Was it a bluff? A warning that Washington would shoot down North Korea’s next missile test? A simple restatement of past policy?
Officials and pundits across Asia yesterday struggled to decode US President Donald Trump’s threat to “totally destroy North Korea” if provoked.
However, there was no immediate comment from the focus of Trump’s belligerence: North Korea held its tongue in the hours after the US president’s speech.
In a region well used to North Korea’s pursuit of nuclear weapons generating a seemingly never-ending cycle of threats and counter threats, Trump’s comments on Tuesday at the UN General Assembly stood out.
South Korea officially played them down, while some politicians worried that Trump’s words signaled a loss of influence for Seoul.
Tokyo focused on his mention of Japanese citizens abducted by the North.
Analysts across Asia expressed surprise, even wry amusement, in one case, that Trump’s words seemed to mirror threats normally emanating from North Korean state media.
Officials from the office of South Korean President Moon Jae-in called Trump’s words a signal of Washington’s strong resolve to deal with the North, but essentially a repetition of a basic US policy.
Trump has previously threatened the North with “fire and fury.”
Pyongyang responded to those past remarks with a string of weapons tests, including its sixth and most powerful nuclear detonation and two missiles that flew over US ally Japan.
Trump’s comments “reaffirmed the need to put maximum sanctions and pressure against North Korea’s nuclear and missile provocations,” so that Pyongyang realizes denuclearization is the only way forward for the future, South Korean presidential spokesman Park Soo-hyun said.
Some South Korean opposition politicians saw the comments as another sign that Seoul is losing its voice in international efforts to deal with the North’s nuclear program.
Trump’s UN speech came days after US Secretary of Defense James Mattis created unease in South Korea by saying without elaboration that the US has military options against North Korea that would not involve the destruction of the South Korean capital.
“Our defense ministry said there has been no communication with the US defense secretary regarding his remark.
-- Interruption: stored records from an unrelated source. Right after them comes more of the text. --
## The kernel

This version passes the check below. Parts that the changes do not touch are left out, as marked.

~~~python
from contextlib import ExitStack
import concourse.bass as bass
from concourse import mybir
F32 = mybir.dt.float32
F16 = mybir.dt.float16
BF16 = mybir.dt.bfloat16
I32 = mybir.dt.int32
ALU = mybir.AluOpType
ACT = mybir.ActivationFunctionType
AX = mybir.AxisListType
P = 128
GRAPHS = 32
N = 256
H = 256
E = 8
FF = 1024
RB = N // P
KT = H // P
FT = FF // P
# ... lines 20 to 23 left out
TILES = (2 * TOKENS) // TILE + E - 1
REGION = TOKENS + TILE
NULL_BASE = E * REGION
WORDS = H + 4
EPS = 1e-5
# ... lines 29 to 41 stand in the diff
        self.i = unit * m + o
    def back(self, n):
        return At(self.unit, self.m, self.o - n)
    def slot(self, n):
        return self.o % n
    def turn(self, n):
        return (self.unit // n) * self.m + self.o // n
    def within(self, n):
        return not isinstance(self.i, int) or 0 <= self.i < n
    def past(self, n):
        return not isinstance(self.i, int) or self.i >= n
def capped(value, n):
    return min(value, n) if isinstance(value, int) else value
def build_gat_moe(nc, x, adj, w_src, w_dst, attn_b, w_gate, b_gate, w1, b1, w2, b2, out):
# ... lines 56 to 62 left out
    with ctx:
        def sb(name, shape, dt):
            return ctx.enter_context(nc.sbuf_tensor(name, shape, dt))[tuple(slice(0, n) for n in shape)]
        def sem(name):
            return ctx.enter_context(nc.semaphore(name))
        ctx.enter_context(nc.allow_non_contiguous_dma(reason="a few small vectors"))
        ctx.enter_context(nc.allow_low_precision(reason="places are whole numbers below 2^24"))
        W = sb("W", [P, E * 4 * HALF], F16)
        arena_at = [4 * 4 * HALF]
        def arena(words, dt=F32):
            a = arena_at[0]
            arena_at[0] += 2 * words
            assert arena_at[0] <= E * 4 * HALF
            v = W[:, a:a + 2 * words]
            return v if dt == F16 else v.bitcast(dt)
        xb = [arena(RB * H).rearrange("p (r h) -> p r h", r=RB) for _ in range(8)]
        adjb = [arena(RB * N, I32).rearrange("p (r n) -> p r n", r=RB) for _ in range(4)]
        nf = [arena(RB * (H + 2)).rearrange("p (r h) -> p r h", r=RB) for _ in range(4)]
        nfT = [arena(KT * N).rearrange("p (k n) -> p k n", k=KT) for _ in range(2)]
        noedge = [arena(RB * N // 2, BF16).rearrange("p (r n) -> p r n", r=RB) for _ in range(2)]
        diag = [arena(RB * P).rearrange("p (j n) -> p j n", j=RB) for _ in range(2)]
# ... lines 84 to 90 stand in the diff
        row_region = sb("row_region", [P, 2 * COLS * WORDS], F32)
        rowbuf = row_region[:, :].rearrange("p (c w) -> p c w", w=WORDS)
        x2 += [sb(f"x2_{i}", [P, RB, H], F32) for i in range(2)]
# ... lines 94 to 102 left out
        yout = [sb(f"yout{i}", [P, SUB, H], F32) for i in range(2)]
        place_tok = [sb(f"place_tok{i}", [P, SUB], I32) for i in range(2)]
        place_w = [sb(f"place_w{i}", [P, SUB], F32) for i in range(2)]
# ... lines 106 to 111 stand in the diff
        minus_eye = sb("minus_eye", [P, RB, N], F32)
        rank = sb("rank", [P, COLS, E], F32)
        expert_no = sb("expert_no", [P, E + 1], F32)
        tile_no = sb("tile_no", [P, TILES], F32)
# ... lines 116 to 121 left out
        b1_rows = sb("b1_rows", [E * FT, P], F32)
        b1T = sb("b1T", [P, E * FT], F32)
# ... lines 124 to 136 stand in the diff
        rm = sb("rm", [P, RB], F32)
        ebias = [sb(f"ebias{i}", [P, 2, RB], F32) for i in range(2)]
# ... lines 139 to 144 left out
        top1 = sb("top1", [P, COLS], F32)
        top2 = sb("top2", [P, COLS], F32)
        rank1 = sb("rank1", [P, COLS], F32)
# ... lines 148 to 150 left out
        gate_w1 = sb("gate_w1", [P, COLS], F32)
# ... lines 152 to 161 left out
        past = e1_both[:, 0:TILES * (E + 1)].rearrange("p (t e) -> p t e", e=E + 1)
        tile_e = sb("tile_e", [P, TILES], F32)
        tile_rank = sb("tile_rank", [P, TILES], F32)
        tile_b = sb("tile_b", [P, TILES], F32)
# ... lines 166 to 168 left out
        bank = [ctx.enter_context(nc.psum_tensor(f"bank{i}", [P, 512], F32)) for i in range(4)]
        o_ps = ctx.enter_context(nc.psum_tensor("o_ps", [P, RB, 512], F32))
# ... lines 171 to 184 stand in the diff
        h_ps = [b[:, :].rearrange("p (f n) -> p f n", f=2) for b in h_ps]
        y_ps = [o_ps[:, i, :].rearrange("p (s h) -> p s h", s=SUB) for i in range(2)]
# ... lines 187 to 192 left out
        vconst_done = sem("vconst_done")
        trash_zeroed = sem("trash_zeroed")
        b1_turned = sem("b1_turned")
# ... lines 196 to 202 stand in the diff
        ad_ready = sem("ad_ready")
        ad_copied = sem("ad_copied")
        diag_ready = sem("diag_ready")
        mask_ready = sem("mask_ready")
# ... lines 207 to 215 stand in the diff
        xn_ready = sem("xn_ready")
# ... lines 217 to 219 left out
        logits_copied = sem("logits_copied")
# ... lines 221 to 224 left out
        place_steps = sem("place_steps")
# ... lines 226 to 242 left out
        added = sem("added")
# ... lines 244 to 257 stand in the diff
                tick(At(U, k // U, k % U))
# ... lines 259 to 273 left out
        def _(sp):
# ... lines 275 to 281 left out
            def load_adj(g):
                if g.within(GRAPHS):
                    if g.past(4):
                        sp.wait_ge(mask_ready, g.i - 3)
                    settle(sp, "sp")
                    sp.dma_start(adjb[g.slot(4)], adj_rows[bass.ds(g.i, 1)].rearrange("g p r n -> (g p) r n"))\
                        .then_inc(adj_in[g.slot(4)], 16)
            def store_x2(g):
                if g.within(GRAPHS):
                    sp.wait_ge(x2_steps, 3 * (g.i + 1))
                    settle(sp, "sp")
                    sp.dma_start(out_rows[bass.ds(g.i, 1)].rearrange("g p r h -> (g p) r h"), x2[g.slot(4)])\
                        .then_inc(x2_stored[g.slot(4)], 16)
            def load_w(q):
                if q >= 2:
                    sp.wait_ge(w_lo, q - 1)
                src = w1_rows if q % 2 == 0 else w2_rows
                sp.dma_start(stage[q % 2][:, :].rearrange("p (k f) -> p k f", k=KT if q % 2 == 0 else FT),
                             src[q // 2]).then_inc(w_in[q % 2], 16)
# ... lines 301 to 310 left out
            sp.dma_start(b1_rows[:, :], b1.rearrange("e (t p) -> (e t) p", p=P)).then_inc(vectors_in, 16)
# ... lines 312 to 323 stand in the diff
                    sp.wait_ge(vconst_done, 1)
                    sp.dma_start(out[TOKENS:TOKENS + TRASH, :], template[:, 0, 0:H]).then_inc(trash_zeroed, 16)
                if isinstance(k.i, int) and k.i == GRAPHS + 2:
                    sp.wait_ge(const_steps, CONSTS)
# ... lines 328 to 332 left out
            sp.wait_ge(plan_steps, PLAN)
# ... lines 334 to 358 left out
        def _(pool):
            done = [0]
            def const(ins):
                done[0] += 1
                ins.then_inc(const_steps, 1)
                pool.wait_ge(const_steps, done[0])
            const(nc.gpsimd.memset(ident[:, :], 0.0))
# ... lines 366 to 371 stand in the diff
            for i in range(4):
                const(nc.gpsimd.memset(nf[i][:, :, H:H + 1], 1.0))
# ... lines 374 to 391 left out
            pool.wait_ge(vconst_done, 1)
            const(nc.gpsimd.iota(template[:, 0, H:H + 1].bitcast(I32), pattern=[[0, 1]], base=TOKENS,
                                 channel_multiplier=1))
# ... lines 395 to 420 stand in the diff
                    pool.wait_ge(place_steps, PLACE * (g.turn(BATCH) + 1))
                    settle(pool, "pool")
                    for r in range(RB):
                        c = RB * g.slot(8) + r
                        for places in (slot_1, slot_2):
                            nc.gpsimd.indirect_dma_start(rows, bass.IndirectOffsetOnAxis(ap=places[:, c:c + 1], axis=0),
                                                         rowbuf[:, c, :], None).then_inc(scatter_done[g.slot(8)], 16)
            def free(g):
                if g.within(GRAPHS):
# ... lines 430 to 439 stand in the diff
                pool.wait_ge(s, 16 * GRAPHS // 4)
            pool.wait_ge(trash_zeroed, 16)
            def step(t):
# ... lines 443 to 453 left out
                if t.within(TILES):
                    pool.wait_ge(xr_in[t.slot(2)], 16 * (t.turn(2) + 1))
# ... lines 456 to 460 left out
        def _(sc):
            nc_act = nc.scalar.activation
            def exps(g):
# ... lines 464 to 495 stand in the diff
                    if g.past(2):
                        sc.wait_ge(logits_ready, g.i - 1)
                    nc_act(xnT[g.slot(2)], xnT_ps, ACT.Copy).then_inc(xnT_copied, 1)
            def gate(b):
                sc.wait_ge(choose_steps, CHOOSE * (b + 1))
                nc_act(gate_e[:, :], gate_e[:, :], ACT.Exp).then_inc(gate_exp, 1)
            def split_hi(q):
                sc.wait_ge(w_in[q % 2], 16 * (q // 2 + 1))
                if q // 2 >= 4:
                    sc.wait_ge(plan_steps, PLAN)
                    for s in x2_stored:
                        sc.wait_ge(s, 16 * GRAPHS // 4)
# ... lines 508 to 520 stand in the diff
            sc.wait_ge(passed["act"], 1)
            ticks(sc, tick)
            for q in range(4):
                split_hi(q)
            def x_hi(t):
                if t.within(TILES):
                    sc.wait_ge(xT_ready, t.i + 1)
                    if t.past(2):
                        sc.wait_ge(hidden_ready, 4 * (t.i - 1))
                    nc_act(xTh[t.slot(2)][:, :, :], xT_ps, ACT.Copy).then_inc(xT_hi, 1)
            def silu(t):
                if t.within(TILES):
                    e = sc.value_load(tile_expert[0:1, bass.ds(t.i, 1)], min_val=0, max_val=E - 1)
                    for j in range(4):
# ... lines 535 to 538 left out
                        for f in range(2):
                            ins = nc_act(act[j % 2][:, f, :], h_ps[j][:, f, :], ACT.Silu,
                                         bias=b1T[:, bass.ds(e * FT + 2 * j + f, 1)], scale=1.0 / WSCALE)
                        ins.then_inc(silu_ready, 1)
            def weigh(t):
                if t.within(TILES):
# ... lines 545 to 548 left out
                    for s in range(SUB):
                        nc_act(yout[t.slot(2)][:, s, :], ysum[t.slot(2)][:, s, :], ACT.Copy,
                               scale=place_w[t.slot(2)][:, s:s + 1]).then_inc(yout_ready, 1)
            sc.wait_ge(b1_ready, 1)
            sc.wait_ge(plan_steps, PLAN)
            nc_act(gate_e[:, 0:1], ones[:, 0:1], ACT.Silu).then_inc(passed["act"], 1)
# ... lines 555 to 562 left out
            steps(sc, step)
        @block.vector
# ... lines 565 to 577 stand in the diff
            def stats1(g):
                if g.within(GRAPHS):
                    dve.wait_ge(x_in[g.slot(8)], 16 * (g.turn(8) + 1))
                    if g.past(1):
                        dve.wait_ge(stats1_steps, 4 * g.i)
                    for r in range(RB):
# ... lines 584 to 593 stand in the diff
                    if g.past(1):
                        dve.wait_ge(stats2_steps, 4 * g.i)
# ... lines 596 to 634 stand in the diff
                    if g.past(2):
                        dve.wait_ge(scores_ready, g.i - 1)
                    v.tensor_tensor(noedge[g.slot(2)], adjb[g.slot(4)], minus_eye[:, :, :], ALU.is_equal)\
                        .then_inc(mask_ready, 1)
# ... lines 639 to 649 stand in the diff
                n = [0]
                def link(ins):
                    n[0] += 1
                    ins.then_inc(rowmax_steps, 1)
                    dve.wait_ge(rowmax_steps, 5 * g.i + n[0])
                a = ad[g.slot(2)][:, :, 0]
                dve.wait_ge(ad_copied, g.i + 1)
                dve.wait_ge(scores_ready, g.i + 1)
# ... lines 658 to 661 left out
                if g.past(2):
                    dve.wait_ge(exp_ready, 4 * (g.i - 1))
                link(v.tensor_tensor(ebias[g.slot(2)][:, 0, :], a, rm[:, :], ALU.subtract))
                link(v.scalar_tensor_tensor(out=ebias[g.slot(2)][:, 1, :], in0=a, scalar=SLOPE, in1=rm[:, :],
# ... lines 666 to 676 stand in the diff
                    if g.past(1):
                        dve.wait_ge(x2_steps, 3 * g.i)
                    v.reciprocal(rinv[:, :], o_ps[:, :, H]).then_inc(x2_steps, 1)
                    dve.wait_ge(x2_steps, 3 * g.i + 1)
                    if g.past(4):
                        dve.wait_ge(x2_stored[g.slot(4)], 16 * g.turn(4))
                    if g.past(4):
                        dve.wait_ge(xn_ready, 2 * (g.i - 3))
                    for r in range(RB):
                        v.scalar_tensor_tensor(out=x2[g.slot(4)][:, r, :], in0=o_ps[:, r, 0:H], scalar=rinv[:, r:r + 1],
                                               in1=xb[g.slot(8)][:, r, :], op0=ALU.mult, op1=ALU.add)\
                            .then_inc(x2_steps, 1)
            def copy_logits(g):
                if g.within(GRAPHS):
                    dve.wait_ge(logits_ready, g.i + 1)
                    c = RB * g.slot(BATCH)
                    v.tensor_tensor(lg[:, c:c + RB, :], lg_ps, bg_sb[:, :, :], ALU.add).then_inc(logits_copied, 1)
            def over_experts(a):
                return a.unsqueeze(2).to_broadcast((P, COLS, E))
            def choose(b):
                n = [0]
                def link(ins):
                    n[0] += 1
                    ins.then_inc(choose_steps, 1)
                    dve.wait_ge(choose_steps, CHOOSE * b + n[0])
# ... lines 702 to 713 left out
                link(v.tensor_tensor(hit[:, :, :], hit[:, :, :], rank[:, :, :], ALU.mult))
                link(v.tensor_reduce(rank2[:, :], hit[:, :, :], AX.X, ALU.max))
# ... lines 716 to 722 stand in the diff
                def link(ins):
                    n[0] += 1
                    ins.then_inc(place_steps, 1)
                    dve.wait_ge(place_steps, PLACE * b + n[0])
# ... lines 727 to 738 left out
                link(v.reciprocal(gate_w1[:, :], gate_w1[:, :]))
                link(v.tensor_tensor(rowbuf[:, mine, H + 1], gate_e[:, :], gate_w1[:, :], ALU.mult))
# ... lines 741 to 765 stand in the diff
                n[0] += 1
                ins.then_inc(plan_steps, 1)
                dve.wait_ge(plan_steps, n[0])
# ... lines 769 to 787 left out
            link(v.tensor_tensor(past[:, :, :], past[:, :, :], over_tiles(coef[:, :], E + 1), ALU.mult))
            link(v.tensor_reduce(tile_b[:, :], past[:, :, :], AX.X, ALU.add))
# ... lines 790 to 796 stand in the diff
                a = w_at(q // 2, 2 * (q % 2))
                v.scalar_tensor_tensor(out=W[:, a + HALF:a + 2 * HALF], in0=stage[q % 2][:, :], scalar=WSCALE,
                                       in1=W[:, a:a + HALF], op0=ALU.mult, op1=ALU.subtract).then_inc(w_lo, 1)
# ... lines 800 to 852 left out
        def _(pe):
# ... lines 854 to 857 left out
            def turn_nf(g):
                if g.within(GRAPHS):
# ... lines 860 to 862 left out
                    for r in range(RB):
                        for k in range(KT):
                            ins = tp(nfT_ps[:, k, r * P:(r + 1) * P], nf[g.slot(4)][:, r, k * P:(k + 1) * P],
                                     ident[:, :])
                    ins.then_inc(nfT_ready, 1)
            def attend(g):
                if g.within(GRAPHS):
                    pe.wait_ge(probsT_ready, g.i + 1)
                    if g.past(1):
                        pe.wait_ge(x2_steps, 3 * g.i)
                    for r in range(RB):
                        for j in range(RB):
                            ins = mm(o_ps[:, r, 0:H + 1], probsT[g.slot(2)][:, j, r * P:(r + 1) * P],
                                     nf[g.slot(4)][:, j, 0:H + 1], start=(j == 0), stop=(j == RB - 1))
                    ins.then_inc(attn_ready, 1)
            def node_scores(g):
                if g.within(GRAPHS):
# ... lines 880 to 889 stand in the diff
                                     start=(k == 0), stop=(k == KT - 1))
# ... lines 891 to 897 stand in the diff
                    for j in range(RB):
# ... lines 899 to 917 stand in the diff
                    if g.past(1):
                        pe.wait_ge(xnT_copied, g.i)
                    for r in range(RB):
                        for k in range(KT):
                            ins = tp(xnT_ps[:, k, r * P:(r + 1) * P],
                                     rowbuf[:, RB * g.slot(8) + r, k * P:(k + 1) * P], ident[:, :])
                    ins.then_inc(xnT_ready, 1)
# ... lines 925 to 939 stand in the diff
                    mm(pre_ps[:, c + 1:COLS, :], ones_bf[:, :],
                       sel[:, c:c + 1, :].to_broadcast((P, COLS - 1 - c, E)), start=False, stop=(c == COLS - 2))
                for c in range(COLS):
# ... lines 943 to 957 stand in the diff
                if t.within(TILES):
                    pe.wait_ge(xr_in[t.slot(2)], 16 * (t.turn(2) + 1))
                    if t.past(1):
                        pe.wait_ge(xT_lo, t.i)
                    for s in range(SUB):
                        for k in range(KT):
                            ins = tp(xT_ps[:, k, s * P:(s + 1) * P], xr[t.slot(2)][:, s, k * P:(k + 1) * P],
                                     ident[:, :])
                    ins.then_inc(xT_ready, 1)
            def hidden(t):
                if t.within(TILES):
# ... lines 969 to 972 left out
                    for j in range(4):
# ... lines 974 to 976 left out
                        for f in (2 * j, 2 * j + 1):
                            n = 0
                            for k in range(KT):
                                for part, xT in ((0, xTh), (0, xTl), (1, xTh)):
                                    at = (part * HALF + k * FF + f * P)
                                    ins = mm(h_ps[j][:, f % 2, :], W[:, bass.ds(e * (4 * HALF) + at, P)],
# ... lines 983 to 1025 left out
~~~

It also appears there was no prior communication with President Trump before he made the comments about the total destruction of North Korea,” said Kim Su-min, a lawmaker and spokeswoman of the People’s Party.
There is concern whether the communication channel with the US is working properly, Kim said.
“The government should comprehensively review its diplomatic and national security system, and do its absolute best so that our stance on critical issues related to the existence of our country and the lives of our people doesn’t go ignored,” Kim added.
A Chinese expert on Pyongyang was surprised by the vehemence of Trump’s speech, saying “his rhetoric is full of military force.”
“When I first listened to his remarks last night, it sounded as if the US had nearly declared war on North Korea,” Renmin University associate professor of international relations Cheng Xiaohe (成曉河) said in an interview.
The speech signals that “if North Korea conducts another missile test, the US is very likely to intercept,” Cheng said.
Officials in Tokyo welcomed a reference by Trump in his speech to North Korea’s abduction of Japanese citizens in the 1970s and 1980s.
“I think it means an understanding has gotten through” to the US and other nations, Japanese Deputy Chief Cabinet Secretary Yasutoshi Nishimura said, according to Kyodo News service. “We earned understanding from President Trump.”
Andrei Lankov, a North Korea expert at Kookmin University in South Korea, described Trump’s threats as similar to the type of bluffing that North Korea has used for decades.
“It’s a bit funny to see how the US president behaves in exactly the same way, using exactly the same words his North Korean counterparts have been using for decades,” Lankov said.